Первым делом я почувствовала языком солоновато-шершавую ранку на прокушенной губе и, уже другим, специально предназначенным для этого дела местом, ощутила страх. И если с ранкой все в порядке, то со страхом что-то не так. Не пойму – что именно. Ага! Есть, поняла! Это не мой страх, её. Рыжей толстушки, которая сервирует мне столик на одну персону. Гы-Ы…, когда тебя боятся, это успокаивает. Подмигиваю максимально дружелюбно, привычка к дисциплине заставляет девчонку улыбнуться мне в ответ. Строго у них тут, однако. Трясется, но работает без осечек. Расставляет мисочки, как дрессированный мишка цветные кубики. Все мои попытки поговорить игнорирует с неприступным видом потомственной вахтерши студенческой общаги. А ей на вид лет шестнадцать, не больше. Надеть ей, что ли, на макушку вон то, жидкое, похожее на суп…
– Приятного аппетита!
– Ладно, иди, уже, а то описаешься, деловая колбаса, – последние слова обращены к захлопывающейся двери, и исчезающей в проеме, насмерть перепуганной пятке.
Столовый прибор, блин, ножи, вилки. Я-то и на пластмассовую ложечку не очень надеялась. Оно и правильно, нападать ни на кого не хочется, а вот похавать надо. Недавно, вроде, ела…, или давно…
–Эй! Сколько времени, скажите, кто-нибудь.
Тишина. Ну, и хрен с вами, золотые рыбки. Есть хочу! Порнографически-розовое мясо и необыкновенно крупный разваристый рис оказались лучшими успокоительными. Справедливости ради надо заметить, что других транквилизаторов мне и не предлагали, дав возможность наораться нарыдаться и наматериться вдоволь. Именно в таком порядке, ибо матершина стала наиболее осмысленным этапом моих самовыражений.
Сейчас, нажравшись до икоты, я не врубаюсь, как я могла поверить этому жирному маньяку и тому…., другому, тоже, видать чокнутому. Умерла…гы-ы!
Но, и на психушку, как я вначале подумала, тоже, не очень похоже. Чистенько так, со вкусом. Столики с витыми ножками. Стеночки модного фисташкового цвета. Только, вот, плакат этот – белые буквы на красном, как помада у дешевой шлюхи, фоне. Буквы у меня сначала расплывались, теперь прояснилось: «Сохраняйте спокойствие»! Охренеть! Напоминает слоган на случай ядерной атаки.

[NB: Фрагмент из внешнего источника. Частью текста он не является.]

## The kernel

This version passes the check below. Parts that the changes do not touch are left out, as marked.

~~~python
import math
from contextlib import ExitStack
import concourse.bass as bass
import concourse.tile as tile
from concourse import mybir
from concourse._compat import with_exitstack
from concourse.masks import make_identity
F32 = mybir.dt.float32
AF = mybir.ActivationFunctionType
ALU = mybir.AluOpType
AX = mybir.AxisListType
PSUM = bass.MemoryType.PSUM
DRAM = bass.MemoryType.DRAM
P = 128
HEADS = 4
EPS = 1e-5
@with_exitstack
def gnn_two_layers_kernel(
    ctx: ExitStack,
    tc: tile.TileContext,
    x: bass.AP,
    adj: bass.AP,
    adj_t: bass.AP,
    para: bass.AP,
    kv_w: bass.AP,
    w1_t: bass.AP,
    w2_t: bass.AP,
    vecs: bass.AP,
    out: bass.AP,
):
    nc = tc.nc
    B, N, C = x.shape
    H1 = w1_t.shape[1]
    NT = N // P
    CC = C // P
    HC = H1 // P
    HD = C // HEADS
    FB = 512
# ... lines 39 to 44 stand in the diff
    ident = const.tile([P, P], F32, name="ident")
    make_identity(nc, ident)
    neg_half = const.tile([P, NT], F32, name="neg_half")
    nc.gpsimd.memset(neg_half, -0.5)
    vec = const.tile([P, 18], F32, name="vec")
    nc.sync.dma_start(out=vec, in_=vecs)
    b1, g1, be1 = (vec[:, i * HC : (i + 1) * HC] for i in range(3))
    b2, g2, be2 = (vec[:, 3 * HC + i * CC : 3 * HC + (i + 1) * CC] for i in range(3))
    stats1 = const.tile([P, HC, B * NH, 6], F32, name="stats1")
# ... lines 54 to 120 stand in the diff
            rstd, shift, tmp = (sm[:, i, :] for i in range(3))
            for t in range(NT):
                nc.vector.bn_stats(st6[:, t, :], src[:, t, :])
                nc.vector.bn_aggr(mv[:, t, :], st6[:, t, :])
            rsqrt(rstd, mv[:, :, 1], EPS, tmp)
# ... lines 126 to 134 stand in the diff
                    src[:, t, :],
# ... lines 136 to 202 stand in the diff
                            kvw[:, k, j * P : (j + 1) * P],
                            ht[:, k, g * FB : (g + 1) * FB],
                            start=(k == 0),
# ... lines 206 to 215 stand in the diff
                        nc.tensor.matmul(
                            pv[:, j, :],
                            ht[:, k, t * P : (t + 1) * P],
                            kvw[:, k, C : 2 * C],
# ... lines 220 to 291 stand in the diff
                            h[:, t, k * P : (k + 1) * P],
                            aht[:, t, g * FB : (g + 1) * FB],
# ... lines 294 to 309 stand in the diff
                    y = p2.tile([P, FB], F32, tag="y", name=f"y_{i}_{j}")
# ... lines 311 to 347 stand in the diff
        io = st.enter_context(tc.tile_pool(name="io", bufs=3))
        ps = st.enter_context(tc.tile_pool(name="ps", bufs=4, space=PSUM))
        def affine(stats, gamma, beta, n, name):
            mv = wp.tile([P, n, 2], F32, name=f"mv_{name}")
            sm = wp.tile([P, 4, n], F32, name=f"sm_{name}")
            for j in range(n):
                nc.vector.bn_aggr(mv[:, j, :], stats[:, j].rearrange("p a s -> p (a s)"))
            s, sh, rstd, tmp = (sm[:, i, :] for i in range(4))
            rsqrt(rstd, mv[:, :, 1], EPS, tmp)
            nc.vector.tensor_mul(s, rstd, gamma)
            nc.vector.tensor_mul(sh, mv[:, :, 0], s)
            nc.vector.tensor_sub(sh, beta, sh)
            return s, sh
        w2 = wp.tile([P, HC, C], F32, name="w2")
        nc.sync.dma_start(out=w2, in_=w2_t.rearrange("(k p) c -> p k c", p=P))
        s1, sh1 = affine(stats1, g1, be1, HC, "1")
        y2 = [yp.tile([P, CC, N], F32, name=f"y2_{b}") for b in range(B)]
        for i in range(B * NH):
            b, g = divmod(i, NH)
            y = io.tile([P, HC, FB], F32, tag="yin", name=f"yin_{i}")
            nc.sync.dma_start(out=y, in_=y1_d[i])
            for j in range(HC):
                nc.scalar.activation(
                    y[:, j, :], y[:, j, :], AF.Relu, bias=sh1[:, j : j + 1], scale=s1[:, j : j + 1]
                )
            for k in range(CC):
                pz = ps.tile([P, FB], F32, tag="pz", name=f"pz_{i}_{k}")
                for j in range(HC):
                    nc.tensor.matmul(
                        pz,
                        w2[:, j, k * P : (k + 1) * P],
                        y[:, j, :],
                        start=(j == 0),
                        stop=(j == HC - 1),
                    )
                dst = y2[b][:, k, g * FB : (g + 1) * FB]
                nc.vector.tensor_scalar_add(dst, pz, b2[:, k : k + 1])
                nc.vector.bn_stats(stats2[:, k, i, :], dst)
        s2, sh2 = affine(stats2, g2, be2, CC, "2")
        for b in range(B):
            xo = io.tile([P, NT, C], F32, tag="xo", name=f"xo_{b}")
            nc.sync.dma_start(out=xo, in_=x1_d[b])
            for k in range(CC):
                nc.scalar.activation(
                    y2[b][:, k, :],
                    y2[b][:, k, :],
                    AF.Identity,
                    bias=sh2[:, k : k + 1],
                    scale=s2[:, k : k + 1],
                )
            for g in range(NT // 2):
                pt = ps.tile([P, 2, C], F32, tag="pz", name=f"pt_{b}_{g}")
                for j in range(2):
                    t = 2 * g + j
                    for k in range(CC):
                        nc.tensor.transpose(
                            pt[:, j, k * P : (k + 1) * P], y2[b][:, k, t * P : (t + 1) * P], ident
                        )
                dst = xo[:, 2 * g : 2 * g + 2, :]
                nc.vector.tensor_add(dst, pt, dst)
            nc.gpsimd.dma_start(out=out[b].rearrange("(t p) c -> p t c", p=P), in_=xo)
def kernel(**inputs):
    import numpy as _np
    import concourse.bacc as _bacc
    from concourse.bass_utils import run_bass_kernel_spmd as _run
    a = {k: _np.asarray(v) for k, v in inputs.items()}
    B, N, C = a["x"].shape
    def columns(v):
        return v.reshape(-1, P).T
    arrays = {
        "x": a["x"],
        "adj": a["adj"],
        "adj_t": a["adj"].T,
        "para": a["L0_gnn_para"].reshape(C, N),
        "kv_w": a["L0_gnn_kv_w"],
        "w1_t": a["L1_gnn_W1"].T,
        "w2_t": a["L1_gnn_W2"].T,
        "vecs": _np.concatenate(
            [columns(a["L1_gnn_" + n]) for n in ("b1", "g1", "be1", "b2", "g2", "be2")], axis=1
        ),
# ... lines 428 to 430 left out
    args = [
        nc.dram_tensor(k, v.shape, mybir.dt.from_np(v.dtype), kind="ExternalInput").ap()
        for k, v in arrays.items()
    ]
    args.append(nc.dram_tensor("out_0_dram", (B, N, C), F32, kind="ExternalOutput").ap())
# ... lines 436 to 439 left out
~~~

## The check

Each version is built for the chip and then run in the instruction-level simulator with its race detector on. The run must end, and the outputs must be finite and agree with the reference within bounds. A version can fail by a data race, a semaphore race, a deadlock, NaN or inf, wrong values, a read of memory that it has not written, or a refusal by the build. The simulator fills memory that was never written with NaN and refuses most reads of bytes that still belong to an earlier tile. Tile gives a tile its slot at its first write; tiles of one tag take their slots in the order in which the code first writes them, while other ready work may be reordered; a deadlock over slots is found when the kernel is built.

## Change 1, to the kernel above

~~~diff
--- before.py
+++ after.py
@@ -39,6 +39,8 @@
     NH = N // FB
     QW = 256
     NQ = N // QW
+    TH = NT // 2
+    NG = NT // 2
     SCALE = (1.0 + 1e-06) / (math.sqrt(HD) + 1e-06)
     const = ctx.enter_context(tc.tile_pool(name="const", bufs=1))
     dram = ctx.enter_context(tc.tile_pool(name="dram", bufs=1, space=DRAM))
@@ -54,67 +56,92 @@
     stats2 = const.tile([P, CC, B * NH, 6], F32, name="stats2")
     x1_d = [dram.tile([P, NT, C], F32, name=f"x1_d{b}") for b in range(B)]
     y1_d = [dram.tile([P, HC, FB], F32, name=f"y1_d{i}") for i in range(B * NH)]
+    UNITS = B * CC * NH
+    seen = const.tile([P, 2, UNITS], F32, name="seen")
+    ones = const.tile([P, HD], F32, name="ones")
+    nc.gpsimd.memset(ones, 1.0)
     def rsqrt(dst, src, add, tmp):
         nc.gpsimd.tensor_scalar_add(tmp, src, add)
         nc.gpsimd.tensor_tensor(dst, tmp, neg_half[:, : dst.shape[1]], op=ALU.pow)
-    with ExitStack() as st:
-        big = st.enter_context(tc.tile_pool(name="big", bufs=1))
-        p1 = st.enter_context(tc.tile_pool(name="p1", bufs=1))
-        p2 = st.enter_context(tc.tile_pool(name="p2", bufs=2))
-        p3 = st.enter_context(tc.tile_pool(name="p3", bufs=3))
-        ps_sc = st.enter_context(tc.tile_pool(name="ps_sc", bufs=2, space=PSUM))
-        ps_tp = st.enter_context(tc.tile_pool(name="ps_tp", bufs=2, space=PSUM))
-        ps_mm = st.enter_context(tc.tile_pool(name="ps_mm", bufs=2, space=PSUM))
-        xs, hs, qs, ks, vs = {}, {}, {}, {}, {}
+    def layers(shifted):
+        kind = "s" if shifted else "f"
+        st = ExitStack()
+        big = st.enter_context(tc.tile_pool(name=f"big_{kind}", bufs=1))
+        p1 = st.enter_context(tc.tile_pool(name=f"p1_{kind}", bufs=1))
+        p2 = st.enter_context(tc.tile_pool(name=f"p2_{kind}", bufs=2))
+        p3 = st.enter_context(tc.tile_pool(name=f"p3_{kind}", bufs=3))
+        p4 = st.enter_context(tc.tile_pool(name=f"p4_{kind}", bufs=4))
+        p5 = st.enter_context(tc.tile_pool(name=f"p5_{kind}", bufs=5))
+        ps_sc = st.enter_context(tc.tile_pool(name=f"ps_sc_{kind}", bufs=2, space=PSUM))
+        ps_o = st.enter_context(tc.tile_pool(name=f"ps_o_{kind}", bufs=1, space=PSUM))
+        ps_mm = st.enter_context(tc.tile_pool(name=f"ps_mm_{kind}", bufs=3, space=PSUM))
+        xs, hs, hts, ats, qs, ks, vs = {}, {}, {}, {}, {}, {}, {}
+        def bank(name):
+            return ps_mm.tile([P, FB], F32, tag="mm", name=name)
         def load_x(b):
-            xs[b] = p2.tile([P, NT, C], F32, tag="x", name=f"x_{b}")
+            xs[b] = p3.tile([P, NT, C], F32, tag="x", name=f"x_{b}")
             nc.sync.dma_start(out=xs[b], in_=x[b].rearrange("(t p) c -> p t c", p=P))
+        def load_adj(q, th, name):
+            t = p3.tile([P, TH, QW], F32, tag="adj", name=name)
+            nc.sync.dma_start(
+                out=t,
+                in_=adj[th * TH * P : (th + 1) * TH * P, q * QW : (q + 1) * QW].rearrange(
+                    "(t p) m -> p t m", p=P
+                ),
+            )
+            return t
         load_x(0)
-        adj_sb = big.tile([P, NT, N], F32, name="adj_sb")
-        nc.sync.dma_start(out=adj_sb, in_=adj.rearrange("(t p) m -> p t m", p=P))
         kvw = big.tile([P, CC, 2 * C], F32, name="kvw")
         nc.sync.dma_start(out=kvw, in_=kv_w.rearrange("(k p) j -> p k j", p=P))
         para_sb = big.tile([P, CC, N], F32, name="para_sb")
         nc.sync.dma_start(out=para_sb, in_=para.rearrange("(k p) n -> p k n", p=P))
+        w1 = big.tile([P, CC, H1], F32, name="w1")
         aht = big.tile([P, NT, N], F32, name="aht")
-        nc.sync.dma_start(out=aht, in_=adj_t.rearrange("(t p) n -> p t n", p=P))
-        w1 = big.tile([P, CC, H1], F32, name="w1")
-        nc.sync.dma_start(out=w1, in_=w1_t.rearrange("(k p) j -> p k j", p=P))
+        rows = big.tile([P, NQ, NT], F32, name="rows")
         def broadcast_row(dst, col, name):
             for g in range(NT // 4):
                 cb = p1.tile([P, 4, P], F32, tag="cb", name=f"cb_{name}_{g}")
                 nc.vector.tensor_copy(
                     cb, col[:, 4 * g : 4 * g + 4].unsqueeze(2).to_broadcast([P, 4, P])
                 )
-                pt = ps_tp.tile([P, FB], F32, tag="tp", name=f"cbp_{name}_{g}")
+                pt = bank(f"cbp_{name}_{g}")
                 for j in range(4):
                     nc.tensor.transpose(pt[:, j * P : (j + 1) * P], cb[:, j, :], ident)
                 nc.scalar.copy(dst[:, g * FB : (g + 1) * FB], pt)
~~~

Ладно, рано или поздно…
На самой середине моей медленной благоразумной мысли в раскрывшейся двери возник и засиял рекламной улыбкой Илья Муромец с картины этого, блин, в школе-то проходили…
– Не хочешь – не верь, – пропел он нежным тенором, – твоё дело.
У них тут, что – прослушивающие устройства? А я не заметила, как начала вслух сама с собой разговаривать? Да, ну! Трудно говорить, и ковыряться пальцем в зубах одновременно.
– Никаких прослушивающих устройств тут нет.
Точно, мысли читает. Дверной проем нарочно загородил, бугаина. Через такого не прорвешься.